From: Robin Wood (dninja@gmail.com)
Date: Thu Mar 29 2007 - 14:50:40 EST
You beat me to it! I got distracted from finishing my version by going
to shmoocon but I'll get it finished anyway and release it.
Robin
On 3/29/07, Robert Wesley McGrew <wesley@mcgrewsecurity.com> wrote:
> I realize I'm perfoming some thread/discussion necromancy here, but this
> seemed like an appropriate place to announce that I just released a small
> tool, NBNSpoof, written in Python with Scapy that spoofs NBNS name query
> responses:
>
> http://www.mcgrewsecurity.com/projects/nbnspoof/
>
> Personally, *I* like it better than the FakeNetBIOS solution, but then
> again, I would wouldn't I? Users can specify what names they want to
> respond to by a regular expression, and what IP address and MAC address the
> spoofed response should contain as the source. It's pretty easy to modify
> to suit one's needs, as well.
>
> Since it's such a simple app, I wrote up a series of blog posts detailing
> the creation of it, to help out those who don't already write their own
> tools and show them that it's really not that difficult.
>
> Hope this helps someone out!
>
> On 3/14/07, Robin Wood <dninja@gmail.com> wrote:
> > Hi
> > I'm going to be using the tool as part of wifi pentest (adding it to
> > the karma suite) so I won't have access to the clients boxes.
> >
> > It is handy to know that that setting is there though, it may come in
> handy.
> >
> > I'm actually working on a tool to do this job and will release it
> > soon. I've just got to get back into C after doing years of php. Big
> > differences!
> >
> > Robin
> >
> > PS I've just looked at the page referenced and the whole thing is
> > right justified, looks very odd! Is it just me this happens for?
> >
> > On 3/14/07, AdamT <adwulf@gmail.com> wrote:
> > > On 12/03/07, Robin Wood < dninja@gmail.com> wrote:
> > > > Hi
> > > > Thanks for that. The tool currently only responds to the netbios name
> > > > it is told to so I'm going to give it a bit of the karma treatment and
> > > > get it to respond to any names. After that it should do what I'm after
> > > > nicely.
> > > >
> > > If the tool you're using is running on Windows, could it be that you
> > > need to apply the DisableStrictNameChecking registry key?
> > >
> > > http://support.microsoft.com/kb/281308
> > >
> > >
> > > --
> > > AdamT
> > > "Just pick a random entry in the BNF and ship it to Surbiton, please"
> > >
> >
> >
> ------------------------------------------------------------------------
> > This List Sponsored by: Cenzic
> >
> > Need to secure your web apps?
> > Cenzic Hailstorm finds vulnerabilities fast.

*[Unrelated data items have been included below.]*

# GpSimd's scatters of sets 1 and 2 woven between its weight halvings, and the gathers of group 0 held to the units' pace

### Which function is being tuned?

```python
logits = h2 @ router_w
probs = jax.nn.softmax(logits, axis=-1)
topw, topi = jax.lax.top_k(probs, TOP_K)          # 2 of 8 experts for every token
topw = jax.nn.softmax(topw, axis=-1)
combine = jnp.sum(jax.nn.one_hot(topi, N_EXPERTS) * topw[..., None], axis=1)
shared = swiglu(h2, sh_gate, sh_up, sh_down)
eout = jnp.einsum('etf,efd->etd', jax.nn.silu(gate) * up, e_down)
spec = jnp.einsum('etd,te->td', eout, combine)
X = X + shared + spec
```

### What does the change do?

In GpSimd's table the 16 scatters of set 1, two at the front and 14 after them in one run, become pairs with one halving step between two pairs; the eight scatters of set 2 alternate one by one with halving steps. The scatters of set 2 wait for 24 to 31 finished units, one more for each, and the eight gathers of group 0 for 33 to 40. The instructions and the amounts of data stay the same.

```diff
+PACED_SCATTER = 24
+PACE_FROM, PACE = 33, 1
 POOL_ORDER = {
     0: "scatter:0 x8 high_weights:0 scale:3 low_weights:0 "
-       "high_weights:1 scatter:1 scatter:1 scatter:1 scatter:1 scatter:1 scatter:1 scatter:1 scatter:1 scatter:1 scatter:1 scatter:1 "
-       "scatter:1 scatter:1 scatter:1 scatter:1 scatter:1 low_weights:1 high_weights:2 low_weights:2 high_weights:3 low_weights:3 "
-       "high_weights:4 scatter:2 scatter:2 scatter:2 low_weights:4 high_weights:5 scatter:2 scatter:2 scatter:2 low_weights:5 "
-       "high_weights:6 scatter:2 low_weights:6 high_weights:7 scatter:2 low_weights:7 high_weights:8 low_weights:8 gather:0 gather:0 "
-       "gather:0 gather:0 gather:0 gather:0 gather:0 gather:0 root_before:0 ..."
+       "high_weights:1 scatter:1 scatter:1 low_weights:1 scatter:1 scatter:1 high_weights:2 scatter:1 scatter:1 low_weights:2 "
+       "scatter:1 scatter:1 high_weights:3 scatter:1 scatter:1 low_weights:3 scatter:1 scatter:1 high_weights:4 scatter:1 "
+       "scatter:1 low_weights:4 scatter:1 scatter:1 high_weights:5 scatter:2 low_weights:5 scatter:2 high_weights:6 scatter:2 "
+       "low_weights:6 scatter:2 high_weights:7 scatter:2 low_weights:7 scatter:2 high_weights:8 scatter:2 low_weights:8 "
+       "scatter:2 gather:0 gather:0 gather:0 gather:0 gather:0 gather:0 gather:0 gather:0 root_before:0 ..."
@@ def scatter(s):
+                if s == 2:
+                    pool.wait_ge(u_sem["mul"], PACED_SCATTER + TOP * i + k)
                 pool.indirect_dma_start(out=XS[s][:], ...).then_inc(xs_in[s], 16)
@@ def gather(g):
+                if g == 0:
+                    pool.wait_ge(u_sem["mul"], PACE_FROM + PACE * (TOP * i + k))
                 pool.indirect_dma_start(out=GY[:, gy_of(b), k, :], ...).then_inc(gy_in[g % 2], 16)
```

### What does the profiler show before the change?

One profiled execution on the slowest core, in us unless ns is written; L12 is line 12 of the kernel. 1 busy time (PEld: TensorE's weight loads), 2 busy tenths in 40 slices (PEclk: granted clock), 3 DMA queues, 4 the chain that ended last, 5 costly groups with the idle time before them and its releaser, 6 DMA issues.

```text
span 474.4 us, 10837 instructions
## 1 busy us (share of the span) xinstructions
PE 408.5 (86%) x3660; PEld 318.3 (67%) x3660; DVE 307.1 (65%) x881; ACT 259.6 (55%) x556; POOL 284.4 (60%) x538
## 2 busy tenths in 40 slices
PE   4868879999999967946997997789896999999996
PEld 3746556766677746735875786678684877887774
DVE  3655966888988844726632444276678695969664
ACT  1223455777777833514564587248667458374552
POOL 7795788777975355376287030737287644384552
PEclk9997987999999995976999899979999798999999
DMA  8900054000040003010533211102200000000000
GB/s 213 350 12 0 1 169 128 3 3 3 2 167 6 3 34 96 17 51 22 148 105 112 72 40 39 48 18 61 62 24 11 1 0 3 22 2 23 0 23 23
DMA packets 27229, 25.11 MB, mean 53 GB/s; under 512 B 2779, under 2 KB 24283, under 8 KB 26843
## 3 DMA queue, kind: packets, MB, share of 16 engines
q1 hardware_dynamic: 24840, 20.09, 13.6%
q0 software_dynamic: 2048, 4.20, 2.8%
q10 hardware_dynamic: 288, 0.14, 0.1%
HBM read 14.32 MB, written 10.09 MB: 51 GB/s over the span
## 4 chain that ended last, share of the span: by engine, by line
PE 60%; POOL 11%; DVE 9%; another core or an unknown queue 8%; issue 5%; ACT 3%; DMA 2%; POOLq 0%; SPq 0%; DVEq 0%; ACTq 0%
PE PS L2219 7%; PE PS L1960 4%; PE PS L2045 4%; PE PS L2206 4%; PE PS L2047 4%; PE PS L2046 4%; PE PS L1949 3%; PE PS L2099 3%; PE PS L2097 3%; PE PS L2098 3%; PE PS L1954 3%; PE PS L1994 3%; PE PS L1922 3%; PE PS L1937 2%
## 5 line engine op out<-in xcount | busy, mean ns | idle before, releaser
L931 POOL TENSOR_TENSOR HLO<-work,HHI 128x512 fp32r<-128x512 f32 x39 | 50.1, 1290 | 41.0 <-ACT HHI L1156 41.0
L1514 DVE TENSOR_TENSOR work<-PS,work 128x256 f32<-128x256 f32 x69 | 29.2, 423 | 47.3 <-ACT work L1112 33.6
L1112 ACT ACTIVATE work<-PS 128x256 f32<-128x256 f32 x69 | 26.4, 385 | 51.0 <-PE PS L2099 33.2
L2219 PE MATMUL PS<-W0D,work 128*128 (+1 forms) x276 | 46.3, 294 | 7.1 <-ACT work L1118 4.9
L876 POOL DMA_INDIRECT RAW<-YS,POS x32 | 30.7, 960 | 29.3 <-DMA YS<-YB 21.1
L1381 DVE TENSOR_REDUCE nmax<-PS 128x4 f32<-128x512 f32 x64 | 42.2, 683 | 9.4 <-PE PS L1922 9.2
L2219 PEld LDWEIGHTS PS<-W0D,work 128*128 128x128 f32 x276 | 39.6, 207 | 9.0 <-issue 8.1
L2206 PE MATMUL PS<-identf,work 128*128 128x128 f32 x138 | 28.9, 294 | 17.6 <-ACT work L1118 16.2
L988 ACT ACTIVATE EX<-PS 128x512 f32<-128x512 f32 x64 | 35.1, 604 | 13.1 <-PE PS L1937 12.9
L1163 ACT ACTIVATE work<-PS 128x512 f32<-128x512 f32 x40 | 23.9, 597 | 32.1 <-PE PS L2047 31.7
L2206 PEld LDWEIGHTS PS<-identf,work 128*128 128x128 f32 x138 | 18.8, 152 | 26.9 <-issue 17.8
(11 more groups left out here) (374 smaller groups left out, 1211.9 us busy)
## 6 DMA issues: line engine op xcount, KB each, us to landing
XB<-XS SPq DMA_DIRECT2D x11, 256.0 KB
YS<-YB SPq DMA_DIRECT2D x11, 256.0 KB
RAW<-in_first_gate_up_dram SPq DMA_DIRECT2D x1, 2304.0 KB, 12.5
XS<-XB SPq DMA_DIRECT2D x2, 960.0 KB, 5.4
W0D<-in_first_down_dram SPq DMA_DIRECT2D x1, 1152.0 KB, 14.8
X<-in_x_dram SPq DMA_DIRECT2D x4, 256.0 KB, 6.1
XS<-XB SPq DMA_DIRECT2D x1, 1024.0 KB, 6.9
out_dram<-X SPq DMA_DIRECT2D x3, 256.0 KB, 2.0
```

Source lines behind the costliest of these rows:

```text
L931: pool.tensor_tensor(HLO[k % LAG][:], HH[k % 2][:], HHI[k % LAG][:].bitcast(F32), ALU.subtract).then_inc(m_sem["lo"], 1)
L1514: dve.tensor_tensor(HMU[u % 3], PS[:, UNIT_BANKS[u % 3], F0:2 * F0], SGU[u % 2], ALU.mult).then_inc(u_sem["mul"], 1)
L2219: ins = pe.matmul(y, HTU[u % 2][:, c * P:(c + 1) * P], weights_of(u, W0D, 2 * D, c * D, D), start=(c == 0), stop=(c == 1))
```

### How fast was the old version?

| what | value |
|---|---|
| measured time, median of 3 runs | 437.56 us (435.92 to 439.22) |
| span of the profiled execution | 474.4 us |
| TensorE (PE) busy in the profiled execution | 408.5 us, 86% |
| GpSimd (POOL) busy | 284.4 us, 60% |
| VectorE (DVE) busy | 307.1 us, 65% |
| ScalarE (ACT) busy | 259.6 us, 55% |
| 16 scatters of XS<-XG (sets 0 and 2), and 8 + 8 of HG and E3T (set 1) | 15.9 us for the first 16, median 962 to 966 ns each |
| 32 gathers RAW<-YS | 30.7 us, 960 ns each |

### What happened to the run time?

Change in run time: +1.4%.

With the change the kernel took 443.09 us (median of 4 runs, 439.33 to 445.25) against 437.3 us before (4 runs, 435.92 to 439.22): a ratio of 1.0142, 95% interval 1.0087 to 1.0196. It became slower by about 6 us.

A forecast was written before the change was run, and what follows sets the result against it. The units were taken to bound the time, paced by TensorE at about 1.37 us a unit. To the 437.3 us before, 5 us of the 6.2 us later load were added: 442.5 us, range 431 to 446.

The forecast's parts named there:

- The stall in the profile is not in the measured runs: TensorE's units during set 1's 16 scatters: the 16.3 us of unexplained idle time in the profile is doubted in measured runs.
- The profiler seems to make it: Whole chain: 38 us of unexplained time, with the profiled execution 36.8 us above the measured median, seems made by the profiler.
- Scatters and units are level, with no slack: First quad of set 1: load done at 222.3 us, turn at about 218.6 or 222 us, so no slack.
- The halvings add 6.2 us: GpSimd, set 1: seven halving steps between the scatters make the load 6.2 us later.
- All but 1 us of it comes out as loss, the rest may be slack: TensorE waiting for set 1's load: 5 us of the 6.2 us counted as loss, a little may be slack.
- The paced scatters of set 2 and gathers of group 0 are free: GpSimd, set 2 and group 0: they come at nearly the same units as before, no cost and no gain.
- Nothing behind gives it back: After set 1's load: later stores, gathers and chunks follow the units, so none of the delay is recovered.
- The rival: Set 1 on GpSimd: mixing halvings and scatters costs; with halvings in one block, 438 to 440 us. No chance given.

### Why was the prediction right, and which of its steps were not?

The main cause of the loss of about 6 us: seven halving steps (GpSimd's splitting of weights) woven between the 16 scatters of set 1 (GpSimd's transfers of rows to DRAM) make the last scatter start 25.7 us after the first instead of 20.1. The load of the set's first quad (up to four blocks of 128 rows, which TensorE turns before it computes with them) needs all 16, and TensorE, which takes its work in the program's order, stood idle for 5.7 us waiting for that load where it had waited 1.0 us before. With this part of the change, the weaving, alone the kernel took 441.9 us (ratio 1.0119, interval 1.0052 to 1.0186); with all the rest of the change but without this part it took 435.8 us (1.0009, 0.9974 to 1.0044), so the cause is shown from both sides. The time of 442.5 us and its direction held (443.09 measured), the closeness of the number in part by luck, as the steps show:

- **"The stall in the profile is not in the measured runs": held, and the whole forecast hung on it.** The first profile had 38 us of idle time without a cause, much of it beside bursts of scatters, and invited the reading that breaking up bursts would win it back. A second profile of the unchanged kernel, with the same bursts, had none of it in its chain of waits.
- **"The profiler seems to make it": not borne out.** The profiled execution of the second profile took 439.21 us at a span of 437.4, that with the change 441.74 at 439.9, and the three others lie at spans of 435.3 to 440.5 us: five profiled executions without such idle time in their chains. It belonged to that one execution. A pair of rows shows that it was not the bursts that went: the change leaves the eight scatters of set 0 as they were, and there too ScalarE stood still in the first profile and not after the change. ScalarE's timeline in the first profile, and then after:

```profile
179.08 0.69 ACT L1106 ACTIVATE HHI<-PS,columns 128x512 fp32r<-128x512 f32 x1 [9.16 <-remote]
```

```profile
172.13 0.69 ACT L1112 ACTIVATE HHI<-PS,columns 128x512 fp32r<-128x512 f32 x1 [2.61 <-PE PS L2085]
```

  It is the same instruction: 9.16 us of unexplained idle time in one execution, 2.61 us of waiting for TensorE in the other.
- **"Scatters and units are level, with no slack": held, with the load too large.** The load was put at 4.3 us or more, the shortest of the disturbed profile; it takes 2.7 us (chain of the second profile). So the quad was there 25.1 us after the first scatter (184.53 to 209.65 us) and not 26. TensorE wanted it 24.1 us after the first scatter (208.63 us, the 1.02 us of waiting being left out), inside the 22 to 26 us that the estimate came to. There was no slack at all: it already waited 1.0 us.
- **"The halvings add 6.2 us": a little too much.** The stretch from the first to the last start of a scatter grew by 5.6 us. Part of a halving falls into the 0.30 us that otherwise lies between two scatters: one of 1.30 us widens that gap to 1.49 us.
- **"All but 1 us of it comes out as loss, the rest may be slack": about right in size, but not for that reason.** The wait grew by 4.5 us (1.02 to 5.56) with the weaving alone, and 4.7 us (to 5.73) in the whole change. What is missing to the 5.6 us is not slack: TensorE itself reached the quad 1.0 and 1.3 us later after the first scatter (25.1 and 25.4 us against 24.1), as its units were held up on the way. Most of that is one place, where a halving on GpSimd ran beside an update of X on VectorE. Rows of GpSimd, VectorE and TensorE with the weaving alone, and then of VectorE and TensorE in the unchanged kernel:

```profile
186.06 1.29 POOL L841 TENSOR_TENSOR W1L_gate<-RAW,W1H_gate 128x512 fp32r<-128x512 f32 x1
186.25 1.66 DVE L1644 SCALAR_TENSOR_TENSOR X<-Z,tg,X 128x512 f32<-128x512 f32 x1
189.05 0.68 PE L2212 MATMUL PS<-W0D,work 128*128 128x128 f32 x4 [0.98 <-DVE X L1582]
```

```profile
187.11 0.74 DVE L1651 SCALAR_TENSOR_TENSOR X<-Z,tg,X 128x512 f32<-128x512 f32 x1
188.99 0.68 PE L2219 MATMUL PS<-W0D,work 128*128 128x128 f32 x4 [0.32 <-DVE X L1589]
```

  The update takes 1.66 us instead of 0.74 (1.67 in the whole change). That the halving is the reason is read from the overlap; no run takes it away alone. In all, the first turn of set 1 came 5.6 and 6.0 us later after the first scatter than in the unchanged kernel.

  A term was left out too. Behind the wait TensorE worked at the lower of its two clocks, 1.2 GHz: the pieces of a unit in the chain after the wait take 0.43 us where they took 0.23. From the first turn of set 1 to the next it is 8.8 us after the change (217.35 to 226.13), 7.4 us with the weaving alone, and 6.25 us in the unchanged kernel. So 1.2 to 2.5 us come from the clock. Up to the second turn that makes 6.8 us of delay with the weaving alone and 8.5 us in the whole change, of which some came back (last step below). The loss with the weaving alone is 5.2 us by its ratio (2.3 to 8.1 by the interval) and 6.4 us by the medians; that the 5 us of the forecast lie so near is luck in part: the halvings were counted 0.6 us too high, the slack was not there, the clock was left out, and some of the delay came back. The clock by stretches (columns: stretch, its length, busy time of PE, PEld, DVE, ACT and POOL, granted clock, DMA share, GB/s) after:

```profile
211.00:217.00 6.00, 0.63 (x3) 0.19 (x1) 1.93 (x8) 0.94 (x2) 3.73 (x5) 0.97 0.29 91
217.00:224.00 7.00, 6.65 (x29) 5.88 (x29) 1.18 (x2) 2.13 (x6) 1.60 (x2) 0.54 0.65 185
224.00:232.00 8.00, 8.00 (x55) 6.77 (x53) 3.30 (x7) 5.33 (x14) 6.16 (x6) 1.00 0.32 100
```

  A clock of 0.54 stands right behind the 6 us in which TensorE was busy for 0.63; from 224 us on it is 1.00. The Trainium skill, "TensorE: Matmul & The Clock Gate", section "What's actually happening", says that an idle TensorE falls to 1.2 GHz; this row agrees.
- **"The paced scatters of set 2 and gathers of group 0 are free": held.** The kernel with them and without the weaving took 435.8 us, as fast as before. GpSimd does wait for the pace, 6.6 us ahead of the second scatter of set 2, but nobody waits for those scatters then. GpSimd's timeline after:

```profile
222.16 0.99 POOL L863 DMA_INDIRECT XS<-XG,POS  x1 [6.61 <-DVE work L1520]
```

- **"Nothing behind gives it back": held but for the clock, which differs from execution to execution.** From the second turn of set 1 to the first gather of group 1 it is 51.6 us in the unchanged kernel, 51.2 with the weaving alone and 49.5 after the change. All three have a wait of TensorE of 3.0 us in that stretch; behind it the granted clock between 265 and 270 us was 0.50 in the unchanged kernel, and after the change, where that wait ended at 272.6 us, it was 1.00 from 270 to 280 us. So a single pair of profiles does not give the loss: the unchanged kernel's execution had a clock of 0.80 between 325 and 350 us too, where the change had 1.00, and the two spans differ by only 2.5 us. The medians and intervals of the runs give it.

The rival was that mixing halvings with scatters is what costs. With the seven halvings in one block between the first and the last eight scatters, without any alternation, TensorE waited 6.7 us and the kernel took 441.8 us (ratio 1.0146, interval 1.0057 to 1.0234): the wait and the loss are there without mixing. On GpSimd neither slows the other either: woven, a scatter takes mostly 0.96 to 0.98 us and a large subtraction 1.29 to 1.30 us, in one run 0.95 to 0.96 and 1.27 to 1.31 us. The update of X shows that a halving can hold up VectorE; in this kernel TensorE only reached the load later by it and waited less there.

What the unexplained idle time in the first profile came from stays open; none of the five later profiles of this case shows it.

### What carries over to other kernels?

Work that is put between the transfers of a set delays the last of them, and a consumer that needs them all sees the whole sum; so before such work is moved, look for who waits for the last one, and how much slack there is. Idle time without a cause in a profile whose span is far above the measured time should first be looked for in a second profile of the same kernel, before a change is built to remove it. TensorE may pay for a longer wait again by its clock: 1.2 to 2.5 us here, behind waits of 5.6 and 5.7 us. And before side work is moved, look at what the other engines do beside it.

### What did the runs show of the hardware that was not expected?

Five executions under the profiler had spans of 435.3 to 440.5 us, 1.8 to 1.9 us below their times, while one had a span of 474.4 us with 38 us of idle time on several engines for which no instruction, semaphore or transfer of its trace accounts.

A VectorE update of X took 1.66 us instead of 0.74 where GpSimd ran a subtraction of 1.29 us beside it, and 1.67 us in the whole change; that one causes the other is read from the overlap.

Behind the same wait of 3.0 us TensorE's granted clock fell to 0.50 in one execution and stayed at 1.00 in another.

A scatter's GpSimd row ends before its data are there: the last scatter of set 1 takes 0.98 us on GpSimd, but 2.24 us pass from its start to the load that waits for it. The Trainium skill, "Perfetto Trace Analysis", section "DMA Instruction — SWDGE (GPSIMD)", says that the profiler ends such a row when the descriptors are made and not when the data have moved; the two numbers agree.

> > Click the link to buy it, try it or download Hailstorm for FREE.
> >
> >
> http://www.cenzic.com/products_services/download_hailstorm.php?camp=701600000008bOW
> >
> ------------------------------------------------------------------------
> >
>
>
>
> --
> Robert Wesley McGrew
> http://mcgrewsecurity.com
------------------------------------------------------------------------
This List Sponsored by: Cenzic
Need to secure your web apps?
Cenzic Hailstorm finds vulnerabilities fast.
Click the link to buy it, try it or download Hailstorm for FREE.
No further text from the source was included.